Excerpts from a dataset
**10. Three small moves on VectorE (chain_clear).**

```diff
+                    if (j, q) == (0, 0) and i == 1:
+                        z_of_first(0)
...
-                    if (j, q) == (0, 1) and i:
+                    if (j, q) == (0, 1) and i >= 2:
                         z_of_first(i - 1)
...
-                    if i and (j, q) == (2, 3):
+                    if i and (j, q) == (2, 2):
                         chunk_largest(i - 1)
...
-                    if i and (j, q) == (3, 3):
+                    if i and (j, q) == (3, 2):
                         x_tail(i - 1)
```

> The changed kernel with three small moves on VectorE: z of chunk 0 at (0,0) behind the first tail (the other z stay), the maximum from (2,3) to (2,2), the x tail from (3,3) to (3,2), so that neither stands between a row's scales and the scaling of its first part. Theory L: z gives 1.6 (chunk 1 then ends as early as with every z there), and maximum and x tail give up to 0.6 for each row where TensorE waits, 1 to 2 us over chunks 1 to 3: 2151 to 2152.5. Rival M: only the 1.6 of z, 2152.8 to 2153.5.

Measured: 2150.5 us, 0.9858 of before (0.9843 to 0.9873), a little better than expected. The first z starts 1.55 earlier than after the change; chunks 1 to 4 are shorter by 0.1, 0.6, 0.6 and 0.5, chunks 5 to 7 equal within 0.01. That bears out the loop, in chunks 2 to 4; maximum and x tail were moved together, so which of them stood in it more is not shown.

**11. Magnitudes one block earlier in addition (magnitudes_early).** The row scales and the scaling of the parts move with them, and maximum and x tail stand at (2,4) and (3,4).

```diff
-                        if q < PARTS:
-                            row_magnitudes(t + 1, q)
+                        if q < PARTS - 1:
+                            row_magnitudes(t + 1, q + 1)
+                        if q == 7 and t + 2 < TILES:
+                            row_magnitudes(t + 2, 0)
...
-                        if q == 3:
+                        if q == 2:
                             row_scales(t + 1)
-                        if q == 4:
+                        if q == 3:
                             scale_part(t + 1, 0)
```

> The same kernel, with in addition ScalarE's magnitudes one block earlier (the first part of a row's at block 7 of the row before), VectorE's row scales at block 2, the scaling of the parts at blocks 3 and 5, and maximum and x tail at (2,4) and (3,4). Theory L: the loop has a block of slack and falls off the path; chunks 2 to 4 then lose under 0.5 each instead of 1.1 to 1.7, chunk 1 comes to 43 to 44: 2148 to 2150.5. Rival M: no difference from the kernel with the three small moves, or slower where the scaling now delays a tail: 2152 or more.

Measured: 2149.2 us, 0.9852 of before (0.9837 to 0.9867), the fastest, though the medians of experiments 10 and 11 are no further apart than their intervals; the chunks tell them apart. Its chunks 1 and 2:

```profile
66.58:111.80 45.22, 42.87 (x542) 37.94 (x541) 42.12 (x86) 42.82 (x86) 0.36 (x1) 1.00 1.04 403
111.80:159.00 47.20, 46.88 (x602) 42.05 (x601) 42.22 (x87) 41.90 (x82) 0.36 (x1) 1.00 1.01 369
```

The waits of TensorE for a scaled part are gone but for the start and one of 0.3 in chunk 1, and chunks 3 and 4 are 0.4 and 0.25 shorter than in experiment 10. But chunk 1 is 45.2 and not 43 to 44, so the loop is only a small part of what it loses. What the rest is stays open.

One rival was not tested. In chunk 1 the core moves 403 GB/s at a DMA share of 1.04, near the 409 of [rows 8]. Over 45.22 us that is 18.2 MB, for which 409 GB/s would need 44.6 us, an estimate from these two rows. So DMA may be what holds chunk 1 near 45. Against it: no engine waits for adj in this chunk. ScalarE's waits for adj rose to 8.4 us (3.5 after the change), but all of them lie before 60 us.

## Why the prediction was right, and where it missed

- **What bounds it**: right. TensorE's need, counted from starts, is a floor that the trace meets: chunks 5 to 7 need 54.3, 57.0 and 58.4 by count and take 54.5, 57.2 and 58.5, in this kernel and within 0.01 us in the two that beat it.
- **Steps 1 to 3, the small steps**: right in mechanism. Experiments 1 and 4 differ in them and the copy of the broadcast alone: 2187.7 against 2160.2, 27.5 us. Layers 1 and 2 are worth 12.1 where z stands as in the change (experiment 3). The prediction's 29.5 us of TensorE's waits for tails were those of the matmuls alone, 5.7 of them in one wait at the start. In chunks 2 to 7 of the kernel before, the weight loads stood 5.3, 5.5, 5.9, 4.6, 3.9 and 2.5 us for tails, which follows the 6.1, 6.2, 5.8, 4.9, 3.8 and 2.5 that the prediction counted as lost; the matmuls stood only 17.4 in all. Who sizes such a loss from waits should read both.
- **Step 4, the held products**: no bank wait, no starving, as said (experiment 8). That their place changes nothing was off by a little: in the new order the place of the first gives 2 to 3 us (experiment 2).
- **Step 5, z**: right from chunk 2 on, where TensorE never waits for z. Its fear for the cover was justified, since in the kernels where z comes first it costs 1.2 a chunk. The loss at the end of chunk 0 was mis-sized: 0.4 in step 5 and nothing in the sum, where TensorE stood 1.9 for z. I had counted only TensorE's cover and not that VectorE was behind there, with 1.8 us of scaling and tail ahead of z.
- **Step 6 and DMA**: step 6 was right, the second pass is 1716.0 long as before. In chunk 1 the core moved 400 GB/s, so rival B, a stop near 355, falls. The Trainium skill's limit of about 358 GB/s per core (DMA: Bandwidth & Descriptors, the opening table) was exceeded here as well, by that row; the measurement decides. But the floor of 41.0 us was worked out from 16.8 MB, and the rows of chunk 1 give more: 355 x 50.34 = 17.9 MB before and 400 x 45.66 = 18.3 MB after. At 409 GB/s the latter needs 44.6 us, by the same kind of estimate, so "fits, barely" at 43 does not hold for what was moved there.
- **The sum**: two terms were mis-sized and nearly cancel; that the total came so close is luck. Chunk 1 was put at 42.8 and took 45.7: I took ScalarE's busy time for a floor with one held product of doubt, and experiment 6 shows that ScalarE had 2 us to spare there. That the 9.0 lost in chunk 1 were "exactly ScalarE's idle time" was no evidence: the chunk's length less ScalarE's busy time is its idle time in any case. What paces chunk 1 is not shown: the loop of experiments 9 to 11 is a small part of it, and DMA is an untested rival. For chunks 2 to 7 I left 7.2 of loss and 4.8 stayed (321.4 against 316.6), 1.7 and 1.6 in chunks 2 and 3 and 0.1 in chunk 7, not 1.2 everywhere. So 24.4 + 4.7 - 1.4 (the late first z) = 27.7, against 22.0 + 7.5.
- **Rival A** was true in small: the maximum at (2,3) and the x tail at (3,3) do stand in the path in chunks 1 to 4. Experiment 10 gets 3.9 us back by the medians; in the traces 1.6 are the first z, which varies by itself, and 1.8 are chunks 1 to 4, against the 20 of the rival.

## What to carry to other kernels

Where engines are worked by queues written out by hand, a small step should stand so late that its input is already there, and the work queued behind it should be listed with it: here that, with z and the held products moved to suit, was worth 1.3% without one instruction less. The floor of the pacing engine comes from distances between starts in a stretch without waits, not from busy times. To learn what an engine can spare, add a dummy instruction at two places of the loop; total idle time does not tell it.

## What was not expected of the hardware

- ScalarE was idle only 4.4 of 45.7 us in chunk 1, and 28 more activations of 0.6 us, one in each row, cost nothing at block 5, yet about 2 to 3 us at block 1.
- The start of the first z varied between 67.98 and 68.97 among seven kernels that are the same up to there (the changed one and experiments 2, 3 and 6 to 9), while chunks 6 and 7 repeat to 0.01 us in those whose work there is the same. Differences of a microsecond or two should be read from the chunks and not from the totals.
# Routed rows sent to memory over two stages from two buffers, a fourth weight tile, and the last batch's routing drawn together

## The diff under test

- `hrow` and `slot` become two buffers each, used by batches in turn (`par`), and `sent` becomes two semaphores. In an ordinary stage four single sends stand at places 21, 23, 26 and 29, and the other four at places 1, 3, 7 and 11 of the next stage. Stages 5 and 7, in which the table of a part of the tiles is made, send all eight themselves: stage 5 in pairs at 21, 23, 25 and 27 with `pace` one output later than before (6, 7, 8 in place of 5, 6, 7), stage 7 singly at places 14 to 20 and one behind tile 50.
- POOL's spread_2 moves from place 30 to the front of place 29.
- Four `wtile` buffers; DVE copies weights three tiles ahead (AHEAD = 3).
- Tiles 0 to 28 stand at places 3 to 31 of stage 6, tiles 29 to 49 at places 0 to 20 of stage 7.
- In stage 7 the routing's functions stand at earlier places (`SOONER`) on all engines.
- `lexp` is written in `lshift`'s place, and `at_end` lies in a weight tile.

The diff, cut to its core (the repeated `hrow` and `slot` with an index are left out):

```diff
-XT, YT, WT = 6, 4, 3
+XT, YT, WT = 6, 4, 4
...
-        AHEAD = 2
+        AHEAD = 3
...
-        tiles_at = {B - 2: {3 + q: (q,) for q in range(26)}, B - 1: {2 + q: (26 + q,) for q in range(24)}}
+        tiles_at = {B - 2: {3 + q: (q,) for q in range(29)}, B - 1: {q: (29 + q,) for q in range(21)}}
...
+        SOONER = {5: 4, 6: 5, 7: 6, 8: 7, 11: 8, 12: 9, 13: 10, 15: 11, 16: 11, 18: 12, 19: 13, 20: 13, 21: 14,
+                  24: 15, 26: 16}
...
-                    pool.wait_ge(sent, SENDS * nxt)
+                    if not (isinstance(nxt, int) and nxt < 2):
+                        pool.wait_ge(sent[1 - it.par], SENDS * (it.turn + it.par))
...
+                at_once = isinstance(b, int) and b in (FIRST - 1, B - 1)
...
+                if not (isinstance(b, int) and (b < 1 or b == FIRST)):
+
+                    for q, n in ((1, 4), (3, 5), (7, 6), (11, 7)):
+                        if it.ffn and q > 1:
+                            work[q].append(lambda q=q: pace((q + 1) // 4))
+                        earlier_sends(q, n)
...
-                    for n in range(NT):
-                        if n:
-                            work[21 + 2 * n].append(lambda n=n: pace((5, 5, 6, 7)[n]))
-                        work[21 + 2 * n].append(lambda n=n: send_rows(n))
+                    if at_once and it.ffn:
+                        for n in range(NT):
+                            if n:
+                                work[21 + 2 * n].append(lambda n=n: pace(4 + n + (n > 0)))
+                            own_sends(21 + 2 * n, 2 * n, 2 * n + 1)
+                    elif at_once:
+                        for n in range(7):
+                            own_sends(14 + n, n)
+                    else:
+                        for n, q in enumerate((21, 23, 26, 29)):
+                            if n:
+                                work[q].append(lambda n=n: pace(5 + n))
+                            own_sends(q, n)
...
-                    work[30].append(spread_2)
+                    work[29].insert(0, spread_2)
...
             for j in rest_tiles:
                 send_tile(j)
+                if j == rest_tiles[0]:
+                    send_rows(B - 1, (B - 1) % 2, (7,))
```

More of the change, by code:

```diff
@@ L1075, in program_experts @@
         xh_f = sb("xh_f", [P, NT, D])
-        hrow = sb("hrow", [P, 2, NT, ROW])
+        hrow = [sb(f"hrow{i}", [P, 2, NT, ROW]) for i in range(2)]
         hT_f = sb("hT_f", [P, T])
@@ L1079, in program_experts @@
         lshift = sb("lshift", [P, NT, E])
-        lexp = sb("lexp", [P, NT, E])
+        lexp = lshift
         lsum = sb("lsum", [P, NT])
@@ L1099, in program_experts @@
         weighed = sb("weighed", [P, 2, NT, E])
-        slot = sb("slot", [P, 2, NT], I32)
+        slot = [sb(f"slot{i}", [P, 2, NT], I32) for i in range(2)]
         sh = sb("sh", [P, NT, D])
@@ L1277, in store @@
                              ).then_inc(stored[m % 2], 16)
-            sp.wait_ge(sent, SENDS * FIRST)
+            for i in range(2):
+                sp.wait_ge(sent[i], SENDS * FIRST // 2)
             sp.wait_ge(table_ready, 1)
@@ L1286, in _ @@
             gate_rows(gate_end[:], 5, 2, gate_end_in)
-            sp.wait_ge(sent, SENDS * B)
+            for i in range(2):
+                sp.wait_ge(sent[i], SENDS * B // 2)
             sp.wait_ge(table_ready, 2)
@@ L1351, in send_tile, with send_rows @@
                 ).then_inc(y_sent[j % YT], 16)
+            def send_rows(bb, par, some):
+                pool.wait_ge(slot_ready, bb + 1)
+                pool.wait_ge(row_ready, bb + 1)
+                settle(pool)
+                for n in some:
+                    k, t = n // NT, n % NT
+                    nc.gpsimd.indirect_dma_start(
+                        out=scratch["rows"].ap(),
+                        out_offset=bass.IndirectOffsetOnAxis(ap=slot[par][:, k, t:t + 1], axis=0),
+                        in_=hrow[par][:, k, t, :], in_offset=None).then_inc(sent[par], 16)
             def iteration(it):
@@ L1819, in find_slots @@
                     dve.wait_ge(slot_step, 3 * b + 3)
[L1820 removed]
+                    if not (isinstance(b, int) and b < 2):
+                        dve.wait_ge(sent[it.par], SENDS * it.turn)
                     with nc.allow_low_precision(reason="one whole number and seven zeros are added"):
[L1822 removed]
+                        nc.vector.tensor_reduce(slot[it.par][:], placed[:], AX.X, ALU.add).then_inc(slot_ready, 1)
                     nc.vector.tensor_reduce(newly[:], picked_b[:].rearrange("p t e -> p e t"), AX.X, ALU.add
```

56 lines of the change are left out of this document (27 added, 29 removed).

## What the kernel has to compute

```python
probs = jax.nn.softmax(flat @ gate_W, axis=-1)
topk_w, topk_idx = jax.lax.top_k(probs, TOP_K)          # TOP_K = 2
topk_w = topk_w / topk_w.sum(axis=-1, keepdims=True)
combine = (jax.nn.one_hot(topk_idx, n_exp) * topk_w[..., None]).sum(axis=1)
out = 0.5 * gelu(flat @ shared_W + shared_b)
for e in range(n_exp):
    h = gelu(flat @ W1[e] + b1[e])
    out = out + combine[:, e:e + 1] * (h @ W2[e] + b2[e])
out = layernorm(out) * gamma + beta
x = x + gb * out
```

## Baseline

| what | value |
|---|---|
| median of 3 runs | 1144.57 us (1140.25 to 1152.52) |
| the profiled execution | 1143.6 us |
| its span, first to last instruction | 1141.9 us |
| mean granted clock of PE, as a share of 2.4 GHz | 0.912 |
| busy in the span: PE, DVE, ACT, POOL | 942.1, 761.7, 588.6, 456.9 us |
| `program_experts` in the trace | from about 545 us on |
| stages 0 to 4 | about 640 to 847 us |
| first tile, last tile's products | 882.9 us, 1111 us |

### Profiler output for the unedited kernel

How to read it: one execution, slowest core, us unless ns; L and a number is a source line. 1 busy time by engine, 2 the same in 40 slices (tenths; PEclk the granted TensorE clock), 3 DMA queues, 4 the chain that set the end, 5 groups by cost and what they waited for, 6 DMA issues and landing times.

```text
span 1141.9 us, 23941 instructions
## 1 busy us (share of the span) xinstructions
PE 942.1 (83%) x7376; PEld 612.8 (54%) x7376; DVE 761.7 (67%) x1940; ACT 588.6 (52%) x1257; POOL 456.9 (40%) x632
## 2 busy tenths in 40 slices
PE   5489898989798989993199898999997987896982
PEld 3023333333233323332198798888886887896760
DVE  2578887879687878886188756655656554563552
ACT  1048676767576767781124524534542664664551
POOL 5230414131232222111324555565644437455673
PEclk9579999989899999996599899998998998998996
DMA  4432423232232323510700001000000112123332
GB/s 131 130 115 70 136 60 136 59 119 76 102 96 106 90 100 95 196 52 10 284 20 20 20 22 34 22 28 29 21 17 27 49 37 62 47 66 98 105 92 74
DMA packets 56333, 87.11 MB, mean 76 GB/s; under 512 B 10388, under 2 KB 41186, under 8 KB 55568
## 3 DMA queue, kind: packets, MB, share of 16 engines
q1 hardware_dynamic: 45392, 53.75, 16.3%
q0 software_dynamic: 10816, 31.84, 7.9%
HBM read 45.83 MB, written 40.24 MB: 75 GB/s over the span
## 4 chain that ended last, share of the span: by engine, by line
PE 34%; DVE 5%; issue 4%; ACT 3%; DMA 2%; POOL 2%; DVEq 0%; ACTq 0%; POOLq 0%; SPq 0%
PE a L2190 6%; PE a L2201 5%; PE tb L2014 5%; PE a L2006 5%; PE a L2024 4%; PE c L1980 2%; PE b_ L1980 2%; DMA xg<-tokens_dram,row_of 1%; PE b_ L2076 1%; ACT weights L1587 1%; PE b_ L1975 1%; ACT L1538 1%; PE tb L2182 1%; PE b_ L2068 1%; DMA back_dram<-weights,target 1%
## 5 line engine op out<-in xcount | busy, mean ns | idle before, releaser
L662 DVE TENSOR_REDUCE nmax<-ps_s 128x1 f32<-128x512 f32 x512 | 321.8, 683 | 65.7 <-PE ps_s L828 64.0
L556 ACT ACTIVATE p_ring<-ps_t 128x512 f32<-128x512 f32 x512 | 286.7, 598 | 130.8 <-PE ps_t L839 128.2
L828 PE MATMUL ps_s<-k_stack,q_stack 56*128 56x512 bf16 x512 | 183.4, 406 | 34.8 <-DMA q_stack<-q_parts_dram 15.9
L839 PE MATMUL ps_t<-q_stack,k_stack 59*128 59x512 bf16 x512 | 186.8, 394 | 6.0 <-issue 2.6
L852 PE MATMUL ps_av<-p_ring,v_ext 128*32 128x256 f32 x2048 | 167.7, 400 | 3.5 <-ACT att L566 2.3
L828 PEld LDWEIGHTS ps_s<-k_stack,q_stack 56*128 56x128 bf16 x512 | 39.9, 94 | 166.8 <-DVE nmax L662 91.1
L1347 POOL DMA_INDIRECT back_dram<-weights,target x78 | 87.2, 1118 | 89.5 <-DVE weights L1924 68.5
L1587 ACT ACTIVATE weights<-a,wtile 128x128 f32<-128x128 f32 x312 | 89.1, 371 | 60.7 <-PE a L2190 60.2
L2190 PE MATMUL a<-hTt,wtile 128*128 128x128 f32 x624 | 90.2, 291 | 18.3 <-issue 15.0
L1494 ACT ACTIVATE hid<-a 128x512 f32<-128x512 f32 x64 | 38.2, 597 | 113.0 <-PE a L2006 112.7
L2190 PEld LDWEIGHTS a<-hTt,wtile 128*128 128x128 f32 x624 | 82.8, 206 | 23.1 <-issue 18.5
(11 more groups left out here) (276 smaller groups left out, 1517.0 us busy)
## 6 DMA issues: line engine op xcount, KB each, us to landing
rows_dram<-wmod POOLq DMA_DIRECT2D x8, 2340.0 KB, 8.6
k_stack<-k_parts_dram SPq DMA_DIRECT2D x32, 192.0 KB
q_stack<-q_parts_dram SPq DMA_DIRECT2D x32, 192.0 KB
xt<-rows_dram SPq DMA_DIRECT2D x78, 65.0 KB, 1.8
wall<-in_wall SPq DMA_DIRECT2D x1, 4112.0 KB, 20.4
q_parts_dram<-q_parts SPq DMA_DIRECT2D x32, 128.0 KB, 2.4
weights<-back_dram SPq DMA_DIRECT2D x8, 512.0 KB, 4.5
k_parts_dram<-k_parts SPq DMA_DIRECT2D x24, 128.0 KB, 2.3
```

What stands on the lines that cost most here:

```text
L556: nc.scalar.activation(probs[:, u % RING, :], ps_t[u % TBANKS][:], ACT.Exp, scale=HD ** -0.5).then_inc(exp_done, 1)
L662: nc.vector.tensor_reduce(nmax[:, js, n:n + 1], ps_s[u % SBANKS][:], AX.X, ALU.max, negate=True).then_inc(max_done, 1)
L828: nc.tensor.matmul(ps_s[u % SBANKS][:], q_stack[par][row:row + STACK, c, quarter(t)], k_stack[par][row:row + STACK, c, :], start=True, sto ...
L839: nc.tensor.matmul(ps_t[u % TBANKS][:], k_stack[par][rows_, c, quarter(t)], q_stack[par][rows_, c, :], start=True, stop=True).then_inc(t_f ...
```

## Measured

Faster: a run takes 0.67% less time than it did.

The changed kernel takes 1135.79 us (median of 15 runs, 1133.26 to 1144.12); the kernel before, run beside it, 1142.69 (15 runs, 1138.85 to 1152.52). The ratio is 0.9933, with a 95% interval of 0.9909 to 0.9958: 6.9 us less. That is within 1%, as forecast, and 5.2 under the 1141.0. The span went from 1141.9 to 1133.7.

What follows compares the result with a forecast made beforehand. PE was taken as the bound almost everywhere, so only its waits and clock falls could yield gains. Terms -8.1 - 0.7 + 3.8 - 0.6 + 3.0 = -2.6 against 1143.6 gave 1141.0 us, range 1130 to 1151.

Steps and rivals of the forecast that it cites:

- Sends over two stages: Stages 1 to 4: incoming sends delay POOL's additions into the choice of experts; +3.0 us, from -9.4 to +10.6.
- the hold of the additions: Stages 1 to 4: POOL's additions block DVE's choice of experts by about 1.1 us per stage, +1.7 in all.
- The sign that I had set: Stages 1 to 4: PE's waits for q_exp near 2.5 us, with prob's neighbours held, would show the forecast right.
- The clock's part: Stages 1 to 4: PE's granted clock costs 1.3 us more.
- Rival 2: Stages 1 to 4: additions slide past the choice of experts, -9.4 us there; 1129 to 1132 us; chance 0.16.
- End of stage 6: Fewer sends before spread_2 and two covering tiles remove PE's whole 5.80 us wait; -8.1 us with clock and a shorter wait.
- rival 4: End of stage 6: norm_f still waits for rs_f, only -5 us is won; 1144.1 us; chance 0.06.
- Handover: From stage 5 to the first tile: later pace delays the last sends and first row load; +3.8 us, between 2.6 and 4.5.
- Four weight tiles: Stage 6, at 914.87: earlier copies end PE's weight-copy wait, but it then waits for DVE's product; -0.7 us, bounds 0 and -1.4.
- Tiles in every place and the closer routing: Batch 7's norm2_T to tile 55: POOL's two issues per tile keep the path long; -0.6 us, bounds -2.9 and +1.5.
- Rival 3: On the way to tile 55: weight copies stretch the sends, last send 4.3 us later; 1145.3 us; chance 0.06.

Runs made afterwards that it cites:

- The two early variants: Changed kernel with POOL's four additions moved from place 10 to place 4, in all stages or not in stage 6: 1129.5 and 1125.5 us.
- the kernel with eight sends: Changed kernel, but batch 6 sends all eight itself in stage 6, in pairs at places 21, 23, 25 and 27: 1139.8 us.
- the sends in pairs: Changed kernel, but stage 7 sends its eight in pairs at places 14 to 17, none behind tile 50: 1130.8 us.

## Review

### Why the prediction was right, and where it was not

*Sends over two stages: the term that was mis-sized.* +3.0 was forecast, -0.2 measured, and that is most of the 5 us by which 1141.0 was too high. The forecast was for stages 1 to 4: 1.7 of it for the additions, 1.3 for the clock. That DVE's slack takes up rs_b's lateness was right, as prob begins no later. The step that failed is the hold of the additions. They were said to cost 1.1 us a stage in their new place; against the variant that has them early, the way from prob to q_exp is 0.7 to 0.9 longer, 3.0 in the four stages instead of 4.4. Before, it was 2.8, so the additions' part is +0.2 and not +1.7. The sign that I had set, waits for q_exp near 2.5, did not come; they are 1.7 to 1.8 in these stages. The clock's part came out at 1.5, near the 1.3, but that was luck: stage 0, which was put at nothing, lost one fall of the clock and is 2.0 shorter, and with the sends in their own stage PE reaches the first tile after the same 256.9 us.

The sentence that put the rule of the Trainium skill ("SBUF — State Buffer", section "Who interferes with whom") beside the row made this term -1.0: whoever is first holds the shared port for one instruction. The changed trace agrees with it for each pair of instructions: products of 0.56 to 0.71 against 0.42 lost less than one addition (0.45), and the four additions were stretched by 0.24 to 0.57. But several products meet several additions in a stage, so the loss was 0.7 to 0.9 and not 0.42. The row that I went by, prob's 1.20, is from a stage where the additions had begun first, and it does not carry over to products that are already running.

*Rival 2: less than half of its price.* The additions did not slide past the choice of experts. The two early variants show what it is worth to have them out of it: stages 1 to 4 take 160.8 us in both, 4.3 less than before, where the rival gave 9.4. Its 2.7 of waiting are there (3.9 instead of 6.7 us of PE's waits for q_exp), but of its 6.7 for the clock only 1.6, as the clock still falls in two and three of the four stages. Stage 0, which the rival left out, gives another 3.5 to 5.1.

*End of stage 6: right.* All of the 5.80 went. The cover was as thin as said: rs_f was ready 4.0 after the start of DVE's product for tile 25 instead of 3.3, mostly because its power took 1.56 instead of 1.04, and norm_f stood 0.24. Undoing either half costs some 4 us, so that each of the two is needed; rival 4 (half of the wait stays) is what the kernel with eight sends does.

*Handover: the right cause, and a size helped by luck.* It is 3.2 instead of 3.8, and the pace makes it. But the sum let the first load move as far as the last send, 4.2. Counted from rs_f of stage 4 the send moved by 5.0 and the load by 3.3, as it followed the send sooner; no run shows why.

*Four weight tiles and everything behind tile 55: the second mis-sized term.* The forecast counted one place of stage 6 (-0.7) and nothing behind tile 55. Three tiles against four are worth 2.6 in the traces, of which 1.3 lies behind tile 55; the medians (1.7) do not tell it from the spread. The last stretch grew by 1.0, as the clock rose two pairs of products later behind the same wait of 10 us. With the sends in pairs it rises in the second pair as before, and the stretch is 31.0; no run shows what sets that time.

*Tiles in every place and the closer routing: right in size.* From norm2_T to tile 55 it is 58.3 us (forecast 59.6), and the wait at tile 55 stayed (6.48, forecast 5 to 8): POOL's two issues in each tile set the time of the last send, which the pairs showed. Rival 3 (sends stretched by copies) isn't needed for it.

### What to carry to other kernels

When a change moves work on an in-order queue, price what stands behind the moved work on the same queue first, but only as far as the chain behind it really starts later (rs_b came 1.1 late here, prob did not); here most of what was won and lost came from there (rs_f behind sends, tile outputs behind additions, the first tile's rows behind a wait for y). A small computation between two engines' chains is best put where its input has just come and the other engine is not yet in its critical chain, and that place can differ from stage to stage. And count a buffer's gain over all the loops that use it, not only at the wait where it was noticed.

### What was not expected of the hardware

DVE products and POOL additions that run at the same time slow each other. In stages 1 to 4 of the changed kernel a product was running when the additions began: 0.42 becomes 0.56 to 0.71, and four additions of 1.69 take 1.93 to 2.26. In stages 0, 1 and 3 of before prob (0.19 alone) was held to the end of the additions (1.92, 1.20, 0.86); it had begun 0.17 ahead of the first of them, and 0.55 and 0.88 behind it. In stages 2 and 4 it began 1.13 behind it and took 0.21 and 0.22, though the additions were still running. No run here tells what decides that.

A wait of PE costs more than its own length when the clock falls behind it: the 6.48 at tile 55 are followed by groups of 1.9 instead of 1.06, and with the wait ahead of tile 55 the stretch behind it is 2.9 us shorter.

What is expected
The expected answer is a copy of every line in the entries that holds the word "number".

Result
                     with nc.allow_low_precision(reason="one whole number and seven zeros are added"):
How to read it: one execution, slowest core, us unless ns; L and a number is a source line. 1 busy time by engine, 2 the same in 40 slices (tenths; PEclk the granted TensorE clock), 3 DMA queues, 4 the chain that set the end, 5 groups by cost and what they waited for, 6 DMA issues and landing times.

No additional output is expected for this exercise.